Cet atelier a pour objectif de contribuer au débat précisément en reconsidérant la supposée contradiction fondamentale entre la religion musulmane et l'image représentationnelle, en croisant le témoignage des textes normatifs musulmans et des images représentationnelles islamiques. Si le Coran ne contient aucun passage comparable au deuxième commandement, ce sont le Ḥadīth, les Traditions du Prophète Muḥammad, et le droit musulman qui sont considérés comme les sources de référence sur le statut de l'image représentationnelle en islam. Or, aucun de ces deux corpus n'a encore fait l'objet d'une étude approfondie de ce point de vue. Que pourrait apporter la méthode du « isnād-cum-matn » ou « matn-cum-isnād » (Motzki 2005 ; Natif 2019) à nos connaissances sur l'histoire du statut des images dans le milieu des traditionnistes ? De même, que révèlerait une analyse systématique des corpus juridiques, des manuels de fiqh aux collections de fatwā ? Et surtout, comment évaluer l'impact des ulémas sur la conception et la pratique de l'image et plus généralement des arts visuels dans le monde islamique ?

Croiser les sources textuelles et visuelles est aussi possible à l'échelle de la culture matérielle. En effet, de très nombreuses œuvres islamiques sont le support de textes et d'images à la fois. Si le rapport texte-image commence à être étudié dans le contexte des manuscrits scientifiques et narratifs illustrés, il n'en est encore rien dans d'autres formes de culture matérielle, de l'architecture aux objets d'art et aux objets utilitaires. Or, nombreux sont les cas où non seulement un texte, mais un texte religieux tel qu'un extrait du Coran, une référence ou une invocation à Dieu, au Prophète ou à un autre personnage saint côtoient une image. Le cas le plus connu est celui des monnaies antérieures aux réformes du calife umayyade ʿAbd al-Malik en 77 H / 696-7, mais de nombreux autres exemples peuvent être cités.

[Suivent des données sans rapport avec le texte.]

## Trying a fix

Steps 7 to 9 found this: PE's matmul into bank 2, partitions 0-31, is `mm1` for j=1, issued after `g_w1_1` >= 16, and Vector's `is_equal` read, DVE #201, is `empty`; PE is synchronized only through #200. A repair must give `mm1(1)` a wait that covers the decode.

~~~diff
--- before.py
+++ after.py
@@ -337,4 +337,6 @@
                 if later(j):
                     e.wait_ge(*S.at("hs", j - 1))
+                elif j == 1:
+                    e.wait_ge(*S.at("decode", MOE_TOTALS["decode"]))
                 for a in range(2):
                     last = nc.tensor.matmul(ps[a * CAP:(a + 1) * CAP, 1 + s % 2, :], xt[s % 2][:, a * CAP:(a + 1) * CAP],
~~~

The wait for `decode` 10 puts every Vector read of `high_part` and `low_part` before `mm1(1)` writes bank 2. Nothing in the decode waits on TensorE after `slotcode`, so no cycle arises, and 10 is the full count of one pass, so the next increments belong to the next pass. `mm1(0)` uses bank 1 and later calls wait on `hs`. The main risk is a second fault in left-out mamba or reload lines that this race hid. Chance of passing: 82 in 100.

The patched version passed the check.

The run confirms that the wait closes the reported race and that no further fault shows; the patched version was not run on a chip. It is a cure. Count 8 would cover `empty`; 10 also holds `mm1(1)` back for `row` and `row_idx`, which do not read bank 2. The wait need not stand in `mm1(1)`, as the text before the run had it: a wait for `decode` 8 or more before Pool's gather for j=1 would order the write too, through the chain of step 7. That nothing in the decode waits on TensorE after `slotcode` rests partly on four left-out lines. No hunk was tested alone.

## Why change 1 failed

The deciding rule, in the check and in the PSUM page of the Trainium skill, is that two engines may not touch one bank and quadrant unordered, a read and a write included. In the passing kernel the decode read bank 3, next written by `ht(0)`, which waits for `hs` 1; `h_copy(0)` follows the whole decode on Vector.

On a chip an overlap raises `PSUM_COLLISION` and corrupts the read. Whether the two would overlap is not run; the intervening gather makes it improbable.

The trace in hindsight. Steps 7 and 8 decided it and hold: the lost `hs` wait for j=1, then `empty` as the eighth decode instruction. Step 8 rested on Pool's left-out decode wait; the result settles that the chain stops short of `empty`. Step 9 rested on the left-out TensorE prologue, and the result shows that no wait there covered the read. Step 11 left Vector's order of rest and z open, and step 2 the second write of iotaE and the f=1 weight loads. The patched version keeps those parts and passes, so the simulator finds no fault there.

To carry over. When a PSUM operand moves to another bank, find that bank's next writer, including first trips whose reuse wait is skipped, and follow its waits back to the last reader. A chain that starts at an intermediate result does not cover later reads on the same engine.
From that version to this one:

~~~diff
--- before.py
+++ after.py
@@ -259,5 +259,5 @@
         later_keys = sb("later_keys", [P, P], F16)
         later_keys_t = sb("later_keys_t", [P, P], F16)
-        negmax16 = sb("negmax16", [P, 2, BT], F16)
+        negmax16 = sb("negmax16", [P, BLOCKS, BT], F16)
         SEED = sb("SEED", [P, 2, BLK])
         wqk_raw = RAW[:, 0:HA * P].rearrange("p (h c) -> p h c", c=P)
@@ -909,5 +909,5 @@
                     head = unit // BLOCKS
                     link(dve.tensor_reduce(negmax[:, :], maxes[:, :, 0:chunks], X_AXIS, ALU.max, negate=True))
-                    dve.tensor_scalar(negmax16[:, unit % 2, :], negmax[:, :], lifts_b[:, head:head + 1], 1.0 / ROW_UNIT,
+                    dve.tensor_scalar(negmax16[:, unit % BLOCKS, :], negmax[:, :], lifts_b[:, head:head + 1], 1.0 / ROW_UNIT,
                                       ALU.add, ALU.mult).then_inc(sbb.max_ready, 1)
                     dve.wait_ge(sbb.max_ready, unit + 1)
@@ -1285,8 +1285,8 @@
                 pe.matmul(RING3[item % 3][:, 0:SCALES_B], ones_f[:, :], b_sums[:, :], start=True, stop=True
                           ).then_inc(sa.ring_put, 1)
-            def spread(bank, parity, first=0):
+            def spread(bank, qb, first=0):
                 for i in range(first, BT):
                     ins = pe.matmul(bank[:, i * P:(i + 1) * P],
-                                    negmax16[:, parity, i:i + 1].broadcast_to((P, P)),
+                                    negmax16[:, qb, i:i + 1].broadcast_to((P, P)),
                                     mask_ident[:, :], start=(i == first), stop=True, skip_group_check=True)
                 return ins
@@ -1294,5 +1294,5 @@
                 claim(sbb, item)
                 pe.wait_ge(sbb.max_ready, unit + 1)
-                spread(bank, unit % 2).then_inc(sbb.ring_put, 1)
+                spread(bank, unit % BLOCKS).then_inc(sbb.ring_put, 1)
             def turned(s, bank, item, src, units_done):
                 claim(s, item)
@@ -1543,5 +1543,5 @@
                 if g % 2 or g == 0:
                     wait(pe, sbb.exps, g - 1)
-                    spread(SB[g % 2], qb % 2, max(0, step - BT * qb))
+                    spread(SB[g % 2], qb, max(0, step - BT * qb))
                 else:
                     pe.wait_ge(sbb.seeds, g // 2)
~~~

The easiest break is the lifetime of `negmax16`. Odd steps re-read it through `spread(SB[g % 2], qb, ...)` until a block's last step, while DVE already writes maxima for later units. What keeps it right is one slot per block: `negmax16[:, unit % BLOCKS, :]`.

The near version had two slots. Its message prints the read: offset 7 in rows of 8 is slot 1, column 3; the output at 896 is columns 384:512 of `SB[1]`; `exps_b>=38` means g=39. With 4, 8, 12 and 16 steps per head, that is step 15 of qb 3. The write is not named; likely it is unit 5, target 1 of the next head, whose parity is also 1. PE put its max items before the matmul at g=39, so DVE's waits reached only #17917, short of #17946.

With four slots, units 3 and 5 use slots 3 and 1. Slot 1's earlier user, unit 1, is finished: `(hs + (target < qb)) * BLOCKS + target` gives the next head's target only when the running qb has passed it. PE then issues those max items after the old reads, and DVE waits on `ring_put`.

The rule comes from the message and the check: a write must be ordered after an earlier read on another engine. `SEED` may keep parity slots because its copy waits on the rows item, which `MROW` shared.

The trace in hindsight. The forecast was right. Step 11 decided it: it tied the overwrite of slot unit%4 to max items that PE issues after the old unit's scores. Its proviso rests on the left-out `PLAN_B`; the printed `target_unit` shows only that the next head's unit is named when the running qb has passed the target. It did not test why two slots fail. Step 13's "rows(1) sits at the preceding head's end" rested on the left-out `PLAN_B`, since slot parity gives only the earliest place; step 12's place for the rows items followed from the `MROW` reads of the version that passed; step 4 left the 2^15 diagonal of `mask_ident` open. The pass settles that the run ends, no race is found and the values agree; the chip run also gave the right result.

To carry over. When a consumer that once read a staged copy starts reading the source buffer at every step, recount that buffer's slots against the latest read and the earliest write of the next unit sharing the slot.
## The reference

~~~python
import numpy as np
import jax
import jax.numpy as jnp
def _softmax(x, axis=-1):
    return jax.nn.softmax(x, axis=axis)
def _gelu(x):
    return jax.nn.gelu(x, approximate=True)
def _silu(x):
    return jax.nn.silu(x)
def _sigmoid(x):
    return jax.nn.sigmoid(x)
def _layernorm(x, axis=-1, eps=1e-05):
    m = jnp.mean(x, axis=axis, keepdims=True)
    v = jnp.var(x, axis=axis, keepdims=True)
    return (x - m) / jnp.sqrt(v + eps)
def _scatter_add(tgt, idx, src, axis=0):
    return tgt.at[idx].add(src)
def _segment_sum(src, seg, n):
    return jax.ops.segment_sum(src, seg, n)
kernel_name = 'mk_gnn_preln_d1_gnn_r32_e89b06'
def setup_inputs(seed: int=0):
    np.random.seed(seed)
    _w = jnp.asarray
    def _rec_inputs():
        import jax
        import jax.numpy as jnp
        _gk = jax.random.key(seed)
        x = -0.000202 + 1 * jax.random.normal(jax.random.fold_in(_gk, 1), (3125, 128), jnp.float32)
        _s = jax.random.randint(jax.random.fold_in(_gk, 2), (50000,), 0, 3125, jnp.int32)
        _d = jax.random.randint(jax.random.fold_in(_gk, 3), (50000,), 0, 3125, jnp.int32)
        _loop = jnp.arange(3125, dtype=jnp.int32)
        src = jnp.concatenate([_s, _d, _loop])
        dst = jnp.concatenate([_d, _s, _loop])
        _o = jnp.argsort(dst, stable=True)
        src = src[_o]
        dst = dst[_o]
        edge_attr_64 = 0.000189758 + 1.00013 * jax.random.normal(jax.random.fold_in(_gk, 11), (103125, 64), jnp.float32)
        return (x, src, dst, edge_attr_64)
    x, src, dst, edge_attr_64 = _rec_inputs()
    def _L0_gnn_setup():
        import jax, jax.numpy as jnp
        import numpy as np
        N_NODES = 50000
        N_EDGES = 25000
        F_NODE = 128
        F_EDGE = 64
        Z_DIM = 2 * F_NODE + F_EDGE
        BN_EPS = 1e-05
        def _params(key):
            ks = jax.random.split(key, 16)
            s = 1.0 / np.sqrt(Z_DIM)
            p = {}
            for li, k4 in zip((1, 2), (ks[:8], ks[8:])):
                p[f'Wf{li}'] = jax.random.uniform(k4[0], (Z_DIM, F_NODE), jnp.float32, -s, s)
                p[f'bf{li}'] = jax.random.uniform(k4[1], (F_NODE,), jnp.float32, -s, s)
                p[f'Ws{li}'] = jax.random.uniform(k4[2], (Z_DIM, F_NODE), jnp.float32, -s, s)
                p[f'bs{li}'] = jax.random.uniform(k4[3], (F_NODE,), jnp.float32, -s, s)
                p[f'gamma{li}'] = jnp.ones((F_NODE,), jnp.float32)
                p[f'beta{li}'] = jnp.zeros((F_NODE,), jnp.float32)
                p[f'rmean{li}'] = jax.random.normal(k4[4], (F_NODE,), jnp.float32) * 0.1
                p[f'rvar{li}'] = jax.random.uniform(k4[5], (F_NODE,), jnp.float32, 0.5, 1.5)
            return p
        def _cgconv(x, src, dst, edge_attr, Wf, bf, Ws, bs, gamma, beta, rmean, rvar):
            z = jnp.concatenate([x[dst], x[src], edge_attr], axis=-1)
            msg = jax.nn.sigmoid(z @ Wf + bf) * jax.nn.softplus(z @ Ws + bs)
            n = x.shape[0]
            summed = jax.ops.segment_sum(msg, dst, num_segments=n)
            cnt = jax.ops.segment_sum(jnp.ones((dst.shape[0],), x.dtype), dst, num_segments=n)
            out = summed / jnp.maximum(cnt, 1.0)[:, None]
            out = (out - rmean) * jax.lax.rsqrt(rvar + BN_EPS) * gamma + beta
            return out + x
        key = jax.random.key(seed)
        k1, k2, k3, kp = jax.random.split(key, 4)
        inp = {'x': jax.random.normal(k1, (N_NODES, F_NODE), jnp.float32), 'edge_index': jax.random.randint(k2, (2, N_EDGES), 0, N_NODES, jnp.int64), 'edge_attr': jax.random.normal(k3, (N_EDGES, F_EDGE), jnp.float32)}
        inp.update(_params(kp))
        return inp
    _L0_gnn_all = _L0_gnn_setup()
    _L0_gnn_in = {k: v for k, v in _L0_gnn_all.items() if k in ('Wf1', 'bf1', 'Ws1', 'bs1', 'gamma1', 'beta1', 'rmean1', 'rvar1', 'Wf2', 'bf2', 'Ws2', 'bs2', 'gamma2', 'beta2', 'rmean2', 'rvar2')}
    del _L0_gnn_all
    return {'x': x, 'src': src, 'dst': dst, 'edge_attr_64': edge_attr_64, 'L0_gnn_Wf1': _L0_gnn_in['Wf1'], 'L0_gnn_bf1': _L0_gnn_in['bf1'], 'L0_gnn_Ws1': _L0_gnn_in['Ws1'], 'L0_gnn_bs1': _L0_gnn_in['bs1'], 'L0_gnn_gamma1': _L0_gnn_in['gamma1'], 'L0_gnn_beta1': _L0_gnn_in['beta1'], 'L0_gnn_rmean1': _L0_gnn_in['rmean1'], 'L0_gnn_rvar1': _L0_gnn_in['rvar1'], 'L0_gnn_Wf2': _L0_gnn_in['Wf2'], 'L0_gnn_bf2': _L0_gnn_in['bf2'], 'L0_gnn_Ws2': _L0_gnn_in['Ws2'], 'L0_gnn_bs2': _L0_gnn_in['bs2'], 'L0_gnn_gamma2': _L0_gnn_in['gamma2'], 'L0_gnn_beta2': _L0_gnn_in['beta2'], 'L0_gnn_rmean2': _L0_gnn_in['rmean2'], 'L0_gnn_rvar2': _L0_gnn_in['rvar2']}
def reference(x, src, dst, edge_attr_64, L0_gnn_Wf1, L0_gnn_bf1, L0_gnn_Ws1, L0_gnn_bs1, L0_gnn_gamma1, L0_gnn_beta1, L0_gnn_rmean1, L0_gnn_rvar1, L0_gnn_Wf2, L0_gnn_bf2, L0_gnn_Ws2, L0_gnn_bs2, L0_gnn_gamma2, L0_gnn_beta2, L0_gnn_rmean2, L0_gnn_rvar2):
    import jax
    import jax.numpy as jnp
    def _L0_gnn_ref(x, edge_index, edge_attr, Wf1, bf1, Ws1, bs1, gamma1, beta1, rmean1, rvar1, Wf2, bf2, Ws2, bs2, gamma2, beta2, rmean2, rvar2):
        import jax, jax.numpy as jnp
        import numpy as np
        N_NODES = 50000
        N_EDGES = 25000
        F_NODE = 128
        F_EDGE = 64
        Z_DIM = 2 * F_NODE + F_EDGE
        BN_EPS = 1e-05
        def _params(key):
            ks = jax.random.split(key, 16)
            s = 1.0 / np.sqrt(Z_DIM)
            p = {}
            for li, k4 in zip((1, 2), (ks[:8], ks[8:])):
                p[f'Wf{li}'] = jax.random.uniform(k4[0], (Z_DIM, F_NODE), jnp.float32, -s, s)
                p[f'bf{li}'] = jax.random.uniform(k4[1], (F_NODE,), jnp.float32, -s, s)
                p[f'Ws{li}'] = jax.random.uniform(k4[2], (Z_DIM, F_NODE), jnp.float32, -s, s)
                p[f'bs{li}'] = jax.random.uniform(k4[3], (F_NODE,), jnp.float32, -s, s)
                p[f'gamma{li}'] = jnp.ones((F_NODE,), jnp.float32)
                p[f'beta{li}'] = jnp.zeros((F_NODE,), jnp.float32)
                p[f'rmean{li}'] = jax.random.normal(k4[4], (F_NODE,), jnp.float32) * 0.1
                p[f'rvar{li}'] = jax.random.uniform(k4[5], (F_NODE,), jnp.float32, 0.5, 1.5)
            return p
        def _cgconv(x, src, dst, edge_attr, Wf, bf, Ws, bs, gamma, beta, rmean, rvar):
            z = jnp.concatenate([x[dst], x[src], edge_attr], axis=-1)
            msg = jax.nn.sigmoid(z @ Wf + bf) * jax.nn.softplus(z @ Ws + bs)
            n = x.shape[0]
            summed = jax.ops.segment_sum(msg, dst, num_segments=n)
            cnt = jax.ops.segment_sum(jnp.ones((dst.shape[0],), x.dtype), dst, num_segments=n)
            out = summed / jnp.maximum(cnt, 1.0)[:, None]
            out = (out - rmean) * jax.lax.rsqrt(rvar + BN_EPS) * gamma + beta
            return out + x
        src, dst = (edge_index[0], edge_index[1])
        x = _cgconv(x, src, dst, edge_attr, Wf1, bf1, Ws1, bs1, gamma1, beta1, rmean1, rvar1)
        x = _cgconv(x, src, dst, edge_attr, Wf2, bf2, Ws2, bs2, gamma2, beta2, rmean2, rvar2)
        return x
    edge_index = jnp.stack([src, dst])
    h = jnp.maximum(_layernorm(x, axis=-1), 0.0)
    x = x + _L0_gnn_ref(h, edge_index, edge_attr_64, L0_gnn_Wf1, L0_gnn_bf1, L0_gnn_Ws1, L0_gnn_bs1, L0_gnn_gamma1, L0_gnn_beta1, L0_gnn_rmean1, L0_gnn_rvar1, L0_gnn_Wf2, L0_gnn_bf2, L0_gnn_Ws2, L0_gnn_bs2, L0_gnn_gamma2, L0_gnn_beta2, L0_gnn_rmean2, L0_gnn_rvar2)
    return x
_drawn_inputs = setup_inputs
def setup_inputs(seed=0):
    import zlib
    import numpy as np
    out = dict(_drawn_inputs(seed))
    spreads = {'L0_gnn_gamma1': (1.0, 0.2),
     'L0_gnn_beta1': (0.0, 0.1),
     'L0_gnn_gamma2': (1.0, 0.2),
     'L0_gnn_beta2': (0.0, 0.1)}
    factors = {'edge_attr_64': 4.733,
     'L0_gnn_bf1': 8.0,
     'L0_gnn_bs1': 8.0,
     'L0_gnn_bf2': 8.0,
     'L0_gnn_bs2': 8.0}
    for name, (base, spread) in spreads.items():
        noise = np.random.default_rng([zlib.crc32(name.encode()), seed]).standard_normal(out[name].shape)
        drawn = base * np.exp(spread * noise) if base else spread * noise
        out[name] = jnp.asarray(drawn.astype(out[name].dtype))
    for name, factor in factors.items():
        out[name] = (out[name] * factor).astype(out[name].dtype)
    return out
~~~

A ce titre, les spolia préislamiques remployés dans des monuments musulmans méritent une attention particulière. Par exemple, y a-t-il des convergences entre les chapiteaux et reliefs byzantins intégrés dans des mosquées telles qu'al-Aqṣā et al-Azhar ? Comment les sélections coraniques et les remplois iconographiques interagissent-ils dans les édifices publics, de l'Anatolie seldjoukide à l'Egypte mamlouke ? Au-delà du remploi, comment textes musulmans et images créées ex nihilo sont-ils conjugués dans les textiles andalous ou fatimides, les métaux incrustés iraniens et irakiens ou les céramiques lustrées de Kashan... ?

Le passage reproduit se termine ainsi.